The Bourgeois Public Sphere is Collapsing
Under the pressure of fabricated non-fiction reality is being crowded out of media reality.
In his novel “Fall; or, Dodge in Hell”, Neal Stephenson describes a world where digital reality is so overwhelmed by artificial content that distinguishing truth from falsehood becomes nearly impossible. This chaos began with an effort to counter a political smear campaign by drowning it in an avalanche of fake information. The unintended consequence: credibility itself was buried. Over time, this strategy was repeatedly used, turning the internet into a wasteland of misinformation. When Stephenson published the novel in 2019, this scenario seemed like a anti-utopian exaggeration. But shortly after, he remarked, “It’s literally happening now, before our eyes. The events described in ‘Fall’ are just slight exaggerations of things that have already happened.”
Deliberate public confusion through contradictory, overwhelming, and unreliable content is nothing new. Steve Bannon, former advisor to Donald Trump and head of the right-wing populist platform Breitbart, coined a special form of discourse destruction calling this tactic “flood the zone with shit”. By saturating public discourse with misinformation, he sought to create mass confusion and undermine rational debate.
1, a selective history of media mediation
However, the struggle for interpretative sovereignty over nature and history has always been waged at the expense of a truthful representation of events.
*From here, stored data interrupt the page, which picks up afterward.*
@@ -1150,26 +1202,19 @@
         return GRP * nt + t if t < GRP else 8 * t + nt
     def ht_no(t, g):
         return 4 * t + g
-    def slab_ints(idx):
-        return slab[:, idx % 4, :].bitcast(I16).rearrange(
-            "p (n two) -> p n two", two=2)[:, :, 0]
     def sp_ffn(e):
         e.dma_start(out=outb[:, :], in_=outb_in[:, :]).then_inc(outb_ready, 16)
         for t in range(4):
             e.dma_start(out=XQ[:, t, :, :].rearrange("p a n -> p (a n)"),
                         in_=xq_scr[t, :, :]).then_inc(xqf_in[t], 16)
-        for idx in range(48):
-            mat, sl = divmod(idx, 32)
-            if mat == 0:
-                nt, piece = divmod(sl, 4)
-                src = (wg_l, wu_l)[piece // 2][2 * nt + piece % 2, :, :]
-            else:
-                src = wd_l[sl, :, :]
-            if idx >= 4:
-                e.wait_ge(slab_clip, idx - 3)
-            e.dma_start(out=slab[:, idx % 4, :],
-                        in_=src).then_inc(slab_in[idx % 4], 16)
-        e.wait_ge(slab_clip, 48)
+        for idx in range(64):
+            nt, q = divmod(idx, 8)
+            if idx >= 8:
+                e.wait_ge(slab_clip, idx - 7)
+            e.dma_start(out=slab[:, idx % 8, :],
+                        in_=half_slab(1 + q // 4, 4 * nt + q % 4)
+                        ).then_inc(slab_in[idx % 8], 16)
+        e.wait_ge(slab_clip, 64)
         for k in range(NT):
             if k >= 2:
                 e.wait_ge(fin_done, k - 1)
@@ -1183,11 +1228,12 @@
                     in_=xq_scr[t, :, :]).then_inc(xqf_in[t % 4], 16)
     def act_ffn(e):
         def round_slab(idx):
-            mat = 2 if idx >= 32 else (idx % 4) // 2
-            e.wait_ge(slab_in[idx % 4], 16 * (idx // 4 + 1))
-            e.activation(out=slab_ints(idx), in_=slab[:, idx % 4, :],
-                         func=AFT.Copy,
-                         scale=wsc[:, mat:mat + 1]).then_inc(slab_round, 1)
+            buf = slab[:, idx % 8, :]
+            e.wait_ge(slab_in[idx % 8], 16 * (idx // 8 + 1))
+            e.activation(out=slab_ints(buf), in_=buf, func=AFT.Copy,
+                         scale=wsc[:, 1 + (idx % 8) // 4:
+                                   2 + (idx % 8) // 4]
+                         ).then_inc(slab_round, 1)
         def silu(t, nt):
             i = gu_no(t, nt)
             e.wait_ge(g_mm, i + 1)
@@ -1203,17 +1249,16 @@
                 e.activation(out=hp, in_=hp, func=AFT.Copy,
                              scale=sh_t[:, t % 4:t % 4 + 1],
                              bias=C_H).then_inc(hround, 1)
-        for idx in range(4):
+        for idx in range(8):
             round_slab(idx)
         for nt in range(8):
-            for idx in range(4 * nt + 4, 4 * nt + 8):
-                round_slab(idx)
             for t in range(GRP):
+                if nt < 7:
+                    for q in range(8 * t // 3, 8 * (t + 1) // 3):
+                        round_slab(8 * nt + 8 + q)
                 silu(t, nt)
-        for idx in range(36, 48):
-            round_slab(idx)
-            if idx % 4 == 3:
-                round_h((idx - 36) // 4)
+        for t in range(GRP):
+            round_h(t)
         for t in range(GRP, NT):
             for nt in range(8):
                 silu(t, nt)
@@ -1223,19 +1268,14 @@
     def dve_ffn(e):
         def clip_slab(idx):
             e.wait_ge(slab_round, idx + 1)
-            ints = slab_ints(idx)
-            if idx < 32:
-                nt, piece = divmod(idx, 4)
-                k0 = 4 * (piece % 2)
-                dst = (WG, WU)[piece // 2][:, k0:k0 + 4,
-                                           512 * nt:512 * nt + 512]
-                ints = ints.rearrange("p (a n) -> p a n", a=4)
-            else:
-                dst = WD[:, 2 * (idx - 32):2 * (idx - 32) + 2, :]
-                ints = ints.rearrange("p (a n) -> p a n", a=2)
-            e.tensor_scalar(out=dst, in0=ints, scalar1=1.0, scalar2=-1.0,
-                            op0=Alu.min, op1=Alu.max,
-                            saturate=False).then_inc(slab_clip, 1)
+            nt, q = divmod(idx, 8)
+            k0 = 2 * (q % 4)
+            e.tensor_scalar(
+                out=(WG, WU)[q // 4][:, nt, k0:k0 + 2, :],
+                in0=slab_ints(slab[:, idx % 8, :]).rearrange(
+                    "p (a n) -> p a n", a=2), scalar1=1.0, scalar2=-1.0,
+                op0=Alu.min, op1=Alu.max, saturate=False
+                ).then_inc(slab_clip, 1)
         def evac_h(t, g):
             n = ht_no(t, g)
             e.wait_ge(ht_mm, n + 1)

Our perception of reality primarily depends on our direct personal experience of our environment. Our sensory organs are limited in their resolution. We rely on technological aids such as microscopes, gas chromatographs, thermometers or glasses to make the invisible visible, to find our way around better or to describe our world in values, to measure, record and pass on changes. Because the processing of environmental stimuli in our brain can be unreliable — as we know from various optical, acoustic and psychological illusions — we generally deceive ourselves before we can be deceived by the information that is culturally conveyed to us via the media.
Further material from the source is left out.